Biocarburanti: in 10 anni potrebbero alimentare 50% auto

04/07/2008 - e2net

    PERUGIA (Reuters) – Sostituendo la benzina e il diesel con biodiesel e bioetanolo ottenuti dalla filiera ligno-cellulosica, nell’arco di una decina d’anni l’Italia potrebbe produrre dal 30 al 50% del fabbisogno di carburante per il trasporto su gomma, con una forte competizione sul prezzo e nessun impatto sulla filiera alimentare. E’ quanto sostiene il Centro nazionale di ricerca sulle biomasse dell’università di Perugia (Crb) nella sua proposta per il Documento propedeutico al piano nazionale dei biocarburanti e delle biomasse agroforestali per uso energetico del ministero delle Politiche Agricole.

    Lo spiega a Reuters il professor Franco Cotana, direttore del centro e ordinario di Fisica tecnica industriale alla facoltà di Ingegneria.

    Secondo i dati del Crb, se sostenuto da un’opportuna pianificazione nazionale il piano “può determinare una produzione di circa 17 milioni di tonnellate l’anno di biocarburanti, attraverso un investimento nazionale pari a circa 500 milioni di euro, per la realizzazione di 35 impianti, con tempi di ammortamento dei costi degli impianti di circa cinque anni”, spiega Cotana.

    A dimostrazione del fatto che “non si tratta di fantascienza, si può prendere ad esempio il modello di Freiberg, una cittadina vicino Dresda, ovvero il primo impianto di biodiesel al mondo che produce 18 milioni di litri l’anno di biodiesel ed è costato 70 milioni di euro”, continua il professore.

    Come applicare in Italia un modello del genere? Secondo Cotana “basterebbe coltivare i circa tre milioni di ettari di terreni abbandonati e riconvertire i poli industriali chimici”.

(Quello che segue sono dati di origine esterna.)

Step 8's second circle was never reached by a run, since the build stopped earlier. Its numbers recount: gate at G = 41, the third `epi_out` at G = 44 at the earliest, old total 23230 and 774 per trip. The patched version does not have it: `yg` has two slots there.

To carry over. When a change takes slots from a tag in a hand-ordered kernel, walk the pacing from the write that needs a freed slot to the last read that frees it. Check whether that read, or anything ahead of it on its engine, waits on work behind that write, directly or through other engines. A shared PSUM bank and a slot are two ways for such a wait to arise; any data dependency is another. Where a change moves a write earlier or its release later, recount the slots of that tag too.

    Insomma, recuperando paglia, ramaglie, cippato di legno, potature, residui della lavorazione del legno e colture come la robinia pseudoacacia — una pianta infestante — secondo il Crb si potrebbero ottenere doversi risultati: “Carburanti a prezzi competitivi (il biocarburante di seconda generazione si potrebbe vendere ad 1 euro al litro), bassi costi e poco dispendio di energia per la produzione, nessuna riduzione di terreni destinati all’agricoltura tradizionale, efficienza di una filiera tutta nazionale e rispetto ambientale”.

    NESSUNA INTERFERENZA CON IL SETTORE ALIMENTARE

    Un simile processo, secondo Cotana, non entrerebbe in competizione con la filiera alimentare.

    “Quando si parla di biocarburanti c’è il rischio di ribaltare la realtà, sostenendo che le colture utilizzate a tale scopo sottraggano risorse al settore alimentare”, spiega Cotana.

    Occorre “smentire l’equazione ‘biocarburanti uguale fame’, che vorrebbe imputare alle colture dedicate alle biomasse la responsabilità di affamare il mondo. E’ successo alla recente conferenza della Fao a Roma, come hanno riportato autorevoli media”.

    Cotana spiega che bisogna distinguere i biocarburanti di prima generazione — il bioetanolo ricavato dai cereali e il biodiesel da olii vegetali — da quelli di seconda generazione, che invece sono ricavati soltanto dalla filiera ligno-cellulosica, utilizzando potature, scarti legnosi o forestali e colture su terreni marginali e abbandonati.

    I biocarburanti di prima generazione sono criticabili in quanto è calcolato che il rendimento ottenuto non è sufficiente a considerarli convenienti. I biocarburanti di seconda generazione invece — quelli proposti dal Crb — “rendono molto di più, determinando effetti positivi sia a livello economico che ambientale”, conclude Cotana.